### Required work
Which lines in the records below contain the word "xinT"? Return each of them.

### Data supplied
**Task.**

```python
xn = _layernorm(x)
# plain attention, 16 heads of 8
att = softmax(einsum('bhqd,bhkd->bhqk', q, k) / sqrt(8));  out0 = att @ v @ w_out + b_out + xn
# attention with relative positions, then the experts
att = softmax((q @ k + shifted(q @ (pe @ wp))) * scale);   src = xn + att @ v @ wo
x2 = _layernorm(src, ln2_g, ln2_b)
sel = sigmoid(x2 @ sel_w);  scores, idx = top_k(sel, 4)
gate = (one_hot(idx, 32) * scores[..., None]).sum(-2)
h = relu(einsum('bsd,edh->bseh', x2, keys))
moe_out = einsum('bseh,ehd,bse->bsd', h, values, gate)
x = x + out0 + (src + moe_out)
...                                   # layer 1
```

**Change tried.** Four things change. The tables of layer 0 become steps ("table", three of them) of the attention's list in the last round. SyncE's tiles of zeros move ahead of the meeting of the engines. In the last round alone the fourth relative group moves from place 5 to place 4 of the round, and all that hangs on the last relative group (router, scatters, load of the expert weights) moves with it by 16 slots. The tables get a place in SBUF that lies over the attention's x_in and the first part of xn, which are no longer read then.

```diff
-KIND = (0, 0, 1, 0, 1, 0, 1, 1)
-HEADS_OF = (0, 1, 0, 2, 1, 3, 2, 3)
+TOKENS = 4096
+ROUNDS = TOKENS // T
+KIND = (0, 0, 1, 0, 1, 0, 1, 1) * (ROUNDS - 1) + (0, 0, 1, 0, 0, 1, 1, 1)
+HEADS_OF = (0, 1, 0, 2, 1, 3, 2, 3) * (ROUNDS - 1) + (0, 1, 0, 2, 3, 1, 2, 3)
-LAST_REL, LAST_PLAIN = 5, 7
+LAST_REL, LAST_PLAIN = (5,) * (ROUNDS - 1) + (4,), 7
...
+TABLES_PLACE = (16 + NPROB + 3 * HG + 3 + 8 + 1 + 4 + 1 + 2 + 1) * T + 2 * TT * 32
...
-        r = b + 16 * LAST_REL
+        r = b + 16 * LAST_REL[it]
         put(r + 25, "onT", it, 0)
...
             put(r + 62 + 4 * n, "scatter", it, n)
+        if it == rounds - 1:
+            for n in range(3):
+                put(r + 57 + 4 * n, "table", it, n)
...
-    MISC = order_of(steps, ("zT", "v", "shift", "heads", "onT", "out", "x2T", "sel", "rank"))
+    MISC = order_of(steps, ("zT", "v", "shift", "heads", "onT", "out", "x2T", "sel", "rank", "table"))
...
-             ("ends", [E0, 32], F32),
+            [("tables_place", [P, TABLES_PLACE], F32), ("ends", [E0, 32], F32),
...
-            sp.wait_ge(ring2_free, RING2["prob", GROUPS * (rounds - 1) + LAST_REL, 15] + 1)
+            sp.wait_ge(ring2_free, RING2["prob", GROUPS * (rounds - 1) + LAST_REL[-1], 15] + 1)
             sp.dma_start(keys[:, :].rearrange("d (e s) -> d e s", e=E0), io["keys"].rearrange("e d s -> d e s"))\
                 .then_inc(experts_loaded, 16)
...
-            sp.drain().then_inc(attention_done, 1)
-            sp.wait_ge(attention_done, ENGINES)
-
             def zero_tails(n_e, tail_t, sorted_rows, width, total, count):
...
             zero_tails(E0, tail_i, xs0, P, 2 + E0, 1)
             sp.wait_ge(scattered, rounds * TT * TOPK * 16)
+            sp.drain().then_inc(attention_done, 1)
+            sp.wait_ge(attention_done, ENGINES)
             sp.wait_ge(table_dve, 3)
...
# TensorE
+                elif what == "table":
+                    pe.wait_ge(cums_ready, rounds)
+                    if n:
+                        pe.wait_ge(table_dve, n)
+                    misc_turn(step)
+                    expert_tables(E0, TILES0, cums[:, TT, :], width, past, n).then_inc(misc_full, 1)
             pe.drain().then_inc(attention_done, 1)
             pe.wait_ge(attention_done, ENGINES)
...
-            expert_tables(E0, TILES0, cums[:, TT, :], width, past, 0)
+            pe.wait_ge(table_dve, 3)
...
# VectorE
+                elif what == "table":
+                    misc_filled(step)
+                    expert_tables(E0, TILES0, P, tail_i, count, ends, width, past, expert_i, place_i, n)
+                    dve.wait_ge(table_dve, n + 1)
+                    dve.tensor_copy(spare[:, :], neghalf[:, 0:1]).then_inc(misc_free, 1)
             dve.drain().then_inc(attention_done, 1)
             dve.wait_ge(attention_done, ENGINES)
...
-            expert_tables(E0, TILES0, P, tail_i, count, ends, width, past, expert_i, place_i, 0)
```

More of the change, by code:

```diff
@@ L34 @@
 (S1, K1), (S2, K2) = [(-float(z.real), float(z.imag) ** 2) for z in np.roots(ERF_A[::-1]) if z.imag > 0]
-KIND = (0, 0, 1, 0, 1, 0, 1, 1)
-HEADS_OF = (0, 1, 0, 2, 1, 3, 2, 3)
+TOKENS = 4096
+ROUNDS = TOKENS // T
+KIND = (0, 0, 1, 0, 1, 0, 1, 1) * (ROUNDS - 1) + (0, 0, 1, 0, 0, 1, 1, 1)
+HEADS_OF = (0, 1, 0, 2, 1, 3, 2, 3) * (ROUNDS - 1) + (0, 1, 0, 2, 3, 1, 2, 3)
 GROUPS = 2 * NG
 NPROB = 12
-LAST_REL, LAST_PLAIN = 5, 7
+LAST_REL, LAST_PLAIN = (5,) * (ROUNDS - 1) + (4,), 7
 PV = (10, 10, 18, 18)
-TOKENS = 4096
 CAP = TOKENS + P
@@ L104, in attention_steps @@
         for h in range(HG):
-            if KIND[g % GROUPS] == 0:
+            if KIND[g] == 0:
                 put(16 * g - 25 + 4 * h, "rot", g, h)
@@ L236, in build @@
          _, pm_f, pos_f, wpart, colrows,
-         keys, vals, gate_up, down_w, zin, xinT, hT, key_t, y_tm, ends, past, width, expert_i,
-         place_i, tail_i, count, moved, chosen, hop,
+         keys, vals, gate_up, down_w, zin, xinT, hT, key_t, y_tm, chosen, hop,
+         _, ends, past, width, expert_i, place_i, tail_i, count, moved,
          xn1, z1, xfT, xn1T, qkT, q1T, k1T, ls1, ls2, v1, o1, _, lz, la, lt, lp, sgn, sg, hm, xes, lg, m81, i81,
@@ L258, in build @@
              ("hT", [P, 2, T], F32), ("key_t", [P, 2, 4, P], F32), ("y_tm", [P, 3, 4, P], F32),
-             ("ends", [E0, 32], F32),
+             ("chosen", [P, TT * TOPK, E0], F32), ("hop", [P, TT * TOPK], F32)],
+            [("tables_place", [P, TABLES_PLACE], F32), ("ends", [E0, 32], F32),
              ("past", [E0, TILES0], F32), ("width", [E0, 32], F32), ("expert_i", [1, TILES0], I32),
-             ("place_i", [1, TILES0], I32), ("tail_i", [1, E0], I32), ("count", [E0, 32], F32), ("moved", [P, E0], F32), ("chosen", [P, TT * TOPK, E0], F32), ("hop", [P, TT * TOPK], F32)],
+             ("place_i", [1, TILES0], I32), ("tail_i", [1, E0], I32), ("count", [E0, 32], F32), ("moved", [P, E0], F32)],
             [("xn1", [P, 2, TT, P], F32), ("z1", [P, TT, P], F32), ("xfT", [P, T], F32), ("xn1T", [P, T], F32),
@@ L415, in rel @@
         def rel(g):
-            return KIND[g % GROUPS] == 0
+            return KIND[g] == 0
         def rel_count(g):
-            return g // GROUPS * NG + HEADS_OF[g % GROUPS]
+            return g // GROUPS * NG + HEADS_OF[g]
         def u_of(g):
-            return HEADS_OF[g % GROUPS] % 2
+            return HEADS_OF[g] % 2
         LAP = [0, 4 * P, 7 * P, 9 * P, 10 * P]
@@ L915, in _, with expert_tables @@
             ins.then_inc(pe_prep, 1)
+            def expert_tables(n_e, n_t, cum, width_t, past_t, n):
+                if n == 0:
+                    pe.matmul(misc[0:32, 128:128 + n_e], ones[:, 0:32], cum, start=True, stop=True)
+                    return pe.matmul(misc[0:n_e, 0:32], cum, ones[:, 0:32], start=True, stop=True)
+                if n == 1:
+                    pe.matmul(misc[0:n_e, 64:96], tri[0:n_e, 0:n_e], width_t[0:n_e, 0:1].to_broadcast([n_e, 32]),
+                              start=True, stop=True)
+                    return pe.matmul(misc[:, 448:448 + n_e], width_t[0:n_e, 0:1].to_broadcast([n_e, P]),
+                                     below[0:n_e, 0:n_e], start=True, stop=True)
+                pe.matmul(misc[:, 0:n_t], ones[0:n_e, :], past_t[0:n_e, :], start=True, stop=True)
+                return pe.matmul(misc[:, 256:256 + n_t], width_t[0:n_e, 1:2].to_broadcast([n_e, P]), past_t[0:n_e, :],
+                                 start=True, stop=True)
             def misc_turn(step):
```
...
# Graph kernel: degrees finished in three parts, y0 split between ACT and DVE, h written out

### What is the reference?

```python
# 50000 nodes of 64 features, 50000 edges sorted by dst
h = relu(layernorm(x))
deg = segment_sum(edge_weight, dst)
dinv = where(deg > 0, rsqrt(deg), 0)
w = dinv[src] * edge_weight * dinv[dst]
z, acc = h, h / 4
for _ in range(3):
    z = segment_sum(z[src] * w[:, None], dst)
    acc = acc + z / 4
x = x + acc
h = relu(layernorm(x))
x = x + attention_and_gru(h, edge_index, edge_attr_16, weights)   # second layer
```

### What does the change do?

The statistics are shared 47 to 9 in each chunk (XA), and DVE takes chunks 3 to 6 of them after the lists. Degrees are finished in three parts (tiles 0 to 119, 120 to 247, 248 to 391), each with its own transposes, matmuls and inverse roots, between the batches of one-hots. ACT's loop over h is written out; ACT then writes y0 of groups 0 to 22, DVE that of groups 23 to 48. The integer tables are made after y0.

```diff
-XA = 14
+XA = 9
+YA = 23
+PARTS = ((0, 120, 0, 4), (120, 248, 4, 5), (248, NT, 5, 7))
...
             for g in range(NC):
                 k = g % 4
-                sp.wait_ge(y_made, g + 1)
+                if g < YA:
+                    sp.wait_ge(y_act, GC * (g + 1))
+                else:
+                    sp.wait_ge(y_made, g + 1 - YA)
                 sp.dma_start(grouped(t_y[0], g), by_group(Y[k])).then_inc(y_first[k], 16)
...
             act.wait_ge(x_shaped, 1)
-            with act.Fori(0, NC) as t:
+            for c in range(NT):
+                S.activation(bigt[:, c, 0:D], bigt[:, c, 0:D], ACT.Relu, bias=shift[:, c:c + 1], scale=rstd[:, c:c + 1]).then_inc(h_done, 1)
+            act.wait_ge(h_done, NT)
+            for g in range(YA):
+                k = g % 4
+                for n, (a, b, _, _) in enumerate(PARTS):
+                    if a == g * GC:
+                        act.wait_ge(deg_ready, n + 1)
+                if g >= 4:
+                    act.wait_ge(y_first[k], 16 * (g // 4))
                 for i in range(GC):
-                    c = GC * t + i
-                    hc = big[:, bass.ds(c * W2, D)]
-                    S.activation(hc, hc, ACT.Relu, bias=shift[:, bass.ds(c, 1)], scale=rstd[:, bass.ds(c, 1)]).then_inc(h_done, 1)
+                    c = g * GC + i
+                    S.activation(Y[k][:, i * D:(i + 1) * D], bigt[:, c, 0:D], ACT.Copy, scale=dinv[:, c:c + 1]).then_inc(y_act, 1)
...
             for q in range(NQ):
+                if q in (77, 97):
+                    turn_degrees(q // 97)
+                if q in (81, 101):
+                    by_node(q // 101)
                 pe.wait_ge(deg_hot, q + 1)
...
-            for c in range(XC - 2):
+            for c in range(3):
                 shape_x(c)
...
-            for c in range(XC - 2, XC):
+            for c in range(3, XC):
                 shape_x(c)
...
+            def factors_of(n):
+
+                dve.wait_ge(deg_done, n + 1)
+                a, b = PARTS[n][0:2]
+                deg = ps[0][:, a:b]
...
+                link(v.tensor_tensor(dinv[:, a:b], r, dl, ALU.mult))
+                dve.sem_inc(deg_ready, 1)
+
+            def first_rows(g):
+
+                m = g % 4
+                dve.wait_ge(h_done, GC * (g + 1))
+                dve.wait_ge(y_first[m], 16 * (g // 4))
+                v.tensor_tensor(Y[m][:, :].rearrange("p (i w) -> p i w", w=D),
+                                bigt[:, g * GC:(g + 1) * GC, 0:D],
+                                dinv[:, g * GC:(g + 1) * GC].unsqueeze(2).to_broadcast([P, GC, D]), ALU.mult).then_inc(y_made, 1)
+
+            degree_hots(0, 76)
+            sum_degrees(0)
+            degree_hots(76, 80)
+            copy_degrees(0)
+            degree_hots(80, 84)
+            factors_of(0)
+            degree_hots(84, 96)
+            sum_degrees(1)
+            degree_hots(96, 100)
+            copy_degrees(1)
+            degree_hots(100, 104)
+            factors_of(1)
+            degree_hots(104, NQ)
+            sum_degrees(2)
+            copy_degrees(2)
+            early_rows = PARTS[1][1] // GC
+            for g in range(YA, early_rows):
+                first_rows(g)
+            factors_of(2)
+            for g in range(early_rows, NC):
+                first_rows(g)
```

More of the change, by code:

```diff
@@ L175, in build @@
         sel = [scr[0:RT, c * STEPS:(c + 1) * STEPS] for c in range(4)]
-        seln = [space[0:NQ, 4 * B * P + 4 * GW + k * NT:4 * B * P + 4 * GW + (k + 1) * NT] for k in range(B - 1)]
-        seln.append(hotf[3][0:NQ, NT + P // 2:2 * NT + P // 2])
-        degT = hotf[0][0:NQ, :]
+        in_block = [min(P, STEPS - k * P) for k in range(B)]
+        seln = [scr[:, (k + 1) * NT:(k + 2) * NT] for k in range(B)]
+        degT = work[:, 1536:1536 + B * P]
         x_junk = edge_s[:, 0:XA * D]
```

### Answer for this exercise
-         keys, vals, gate_up, down_w, zin, xinT, hT, key_t, y_tm, ends, past, width, expert_i,
+         keys, vals, gate_up, down_w, zin, xinT, hT, key_t, y_tm, chosen, hop,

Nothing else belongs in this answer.